Now how can ABQC proved a cyclic quadrilateral in iii.

The converse of the inscribed angle theorem also holds: since $\angle BCQ = \angle BAQ$, point $C$ must lie on the circle passing through $A$, $B$ and $Q$.

 

[mathlearn]

Including the new information found above , I updated the diagram

View attachment 5998

For ABQC to be a cyclic quadrilateral opposite angles should add up to 180 degrees.

Attempting.....

$\angle QBP + \angle PBA + \angle QCP + \angle PCD = 180 ^\circ $

$\angle BAQ + \angle PAC + \angle QBP + \angle QCP= 180 ^\circ $

Subtracting the two

$ \angle PBA + \angle PCD + \angle BAQ + \angle PAC = 0^\circ $

$ \angle PBA + \angle BAQ = \angle PCD + \angle PAC $...

Hmm. I am stuck with the proof any help with the proof would be appreciated (Happy)

 

[Greg]

$\therefore \angle QBP = \angle BAP = \angle QAC$

Therefore angle BAC would be $2a$

You're almost there! $\angle{BAC}=2a$ and what is $\angle{BQC}$ in terms of $a$?

Then what is $\angle{BAC}+\angle{BQC}$?

 

[mathlearn]

You're almost there! $\angle{BAC}=2a$ and what is $\angle{BQC}$ in terms of $a$?

Then what is $\angle{BAC}+\angle{BQC}$?

Thanks (Yes) both of you

$\angle{BQC}$ in terms of $a$ would be...

Well , There's a problem I am unable to state $\angle{BQC}$ in terms of a , But I am not confident of the use of the alternate segment theorem here

But if it was used

$\angle BQP = \angle QCP $ (alternate segment theorem)

But the other instance would be a problem,

Bringing in an definition for the alternate segment theorem from google

Alternate segment theorem. The angle between the tangent and chord at the point of contact is equal to the angle in the alternate segment.

I not sure of it's application on this instance, But what I am going to intend here is that

$\angle CQP = \angle QBP$ (alternate segment theorem)

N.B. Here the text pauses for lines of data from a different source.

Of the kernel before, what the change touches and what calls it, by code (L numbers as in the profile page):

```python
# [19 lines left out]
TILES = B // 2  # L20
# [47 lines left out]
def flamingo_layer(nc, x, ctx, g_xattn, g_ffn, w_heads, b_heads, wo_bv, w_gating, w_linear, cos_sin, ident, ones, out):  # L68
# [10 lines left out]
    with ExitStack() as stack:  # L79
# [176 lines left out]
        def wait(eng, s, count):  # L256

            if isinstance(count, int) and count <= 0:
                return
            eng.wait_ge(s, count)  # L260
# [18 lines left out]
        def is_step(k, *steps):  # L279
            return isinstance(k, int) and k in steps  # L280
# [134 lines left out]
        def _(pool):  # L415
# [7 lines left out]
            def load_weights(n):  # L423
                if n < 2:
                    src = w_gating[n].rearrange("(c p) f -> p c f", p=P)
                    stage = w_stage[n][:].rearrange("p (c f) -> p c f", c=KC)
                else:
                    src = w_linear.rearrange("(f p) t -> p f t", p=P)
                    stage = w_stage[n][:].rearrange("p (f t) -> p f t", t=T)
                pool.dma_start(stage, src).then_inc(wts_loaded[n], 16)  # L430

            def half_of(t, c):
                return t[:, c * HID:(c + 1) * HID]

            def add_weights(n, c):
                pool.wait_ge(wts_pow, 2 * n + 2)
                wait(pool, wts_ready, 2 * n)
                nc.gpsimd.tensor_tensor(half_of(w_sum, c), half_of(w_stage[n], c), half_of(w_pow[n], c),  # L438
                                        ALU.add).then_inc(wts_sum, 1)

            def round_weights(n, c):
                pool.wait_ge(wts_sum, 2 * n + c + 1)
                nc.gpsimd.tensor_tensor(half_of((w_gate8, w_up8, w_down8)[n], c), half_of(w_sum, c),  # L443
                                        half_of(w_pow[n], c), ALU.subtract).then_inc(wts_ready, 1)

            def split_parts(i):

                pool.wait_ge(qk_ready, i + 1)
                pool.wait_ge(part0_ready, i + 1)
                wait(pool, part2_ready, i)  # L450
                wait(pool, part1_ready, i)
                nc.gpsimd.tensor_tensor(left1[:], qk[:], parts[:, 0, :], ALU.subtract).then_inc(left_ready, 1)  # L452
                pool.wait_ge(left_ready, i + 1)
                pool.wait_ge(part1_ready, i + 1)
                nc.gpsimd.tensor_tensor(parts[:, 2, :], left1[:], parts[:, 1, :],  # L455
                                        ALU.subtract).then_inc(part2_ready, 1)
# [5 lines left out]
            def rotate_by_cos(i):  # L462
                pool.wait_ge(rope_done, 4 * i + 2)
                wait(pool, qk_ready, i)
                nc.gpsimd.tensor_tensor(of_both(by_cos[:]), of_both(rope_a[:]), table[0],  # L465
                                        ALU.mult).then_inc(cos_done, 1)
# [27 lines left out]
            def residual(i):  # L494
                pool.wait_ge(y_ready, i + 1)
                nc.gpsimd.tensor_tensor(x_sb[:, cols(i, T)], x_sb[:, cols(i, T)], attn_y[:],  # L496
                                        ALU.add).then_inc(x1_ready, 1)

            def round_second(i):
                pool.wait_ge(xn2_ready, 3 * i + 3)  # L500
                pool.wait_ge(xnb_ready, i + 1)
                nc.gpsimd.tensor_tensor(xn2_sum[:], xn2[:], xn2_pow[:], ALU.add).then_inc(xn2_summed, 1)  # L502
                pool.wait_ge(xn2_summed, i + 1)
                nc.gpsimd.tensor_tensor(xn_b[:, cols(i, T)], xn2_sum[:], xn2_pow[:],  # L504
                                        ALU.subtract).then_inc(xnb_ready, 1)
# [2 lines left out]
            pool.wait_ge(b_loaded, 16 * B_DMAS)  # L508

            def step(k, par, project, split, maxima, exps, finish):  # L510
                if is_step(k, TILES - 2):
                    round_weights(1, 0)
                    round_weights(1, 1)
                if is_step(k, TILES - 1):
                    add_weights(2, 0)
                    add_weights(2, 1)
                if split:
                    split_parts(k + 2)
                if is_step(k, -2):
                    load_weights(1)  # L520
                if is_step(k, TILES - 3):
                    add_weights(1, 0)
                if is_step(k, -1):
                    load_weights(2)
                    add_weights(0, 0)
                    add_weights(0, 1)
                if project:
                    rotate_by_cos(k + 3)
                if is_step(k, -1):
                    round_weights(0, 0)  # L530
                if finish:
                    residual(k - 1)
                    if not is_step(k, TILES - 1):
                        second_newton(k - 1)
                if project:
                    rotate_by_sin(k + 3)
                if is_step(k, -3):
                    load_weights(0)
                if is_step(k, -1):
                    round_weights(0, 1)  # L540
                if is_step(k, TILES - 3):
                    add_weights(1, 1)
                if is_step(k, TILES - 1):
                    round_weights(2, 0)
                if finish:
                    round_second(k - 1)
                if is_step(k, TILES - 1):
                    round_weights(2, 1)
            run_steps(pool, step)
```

Then if I had the rest correct $\angle BQC$ would be 2a

 

[Greg]

You're told that $\angle{QBP}=a$. Given that, what is $\angle{BQC}$? Recall that the angles of a triangle sum to 180$^\circ$ and that $\triangle{BQC}$ is isosceles.

 

[mathlearn]

You're told that $\angle{QBP}=a$. Given that, what is $\angle{BQC}$? Recall that the angles of a triangle sum to 180$^\circ$ and that $\triangle{BQC}$ is isosceles.

So Now building and expression for $\angle BQC$ with the help of the angles of

$ 2a+ \angle BQC = 180 ^ \circ $

$\angle BQC = 180 ^ \circ - 2a$

You're almost there! $\angle{BAC}=2a$ and what is $\angle{BQC}$ in terms of $a$?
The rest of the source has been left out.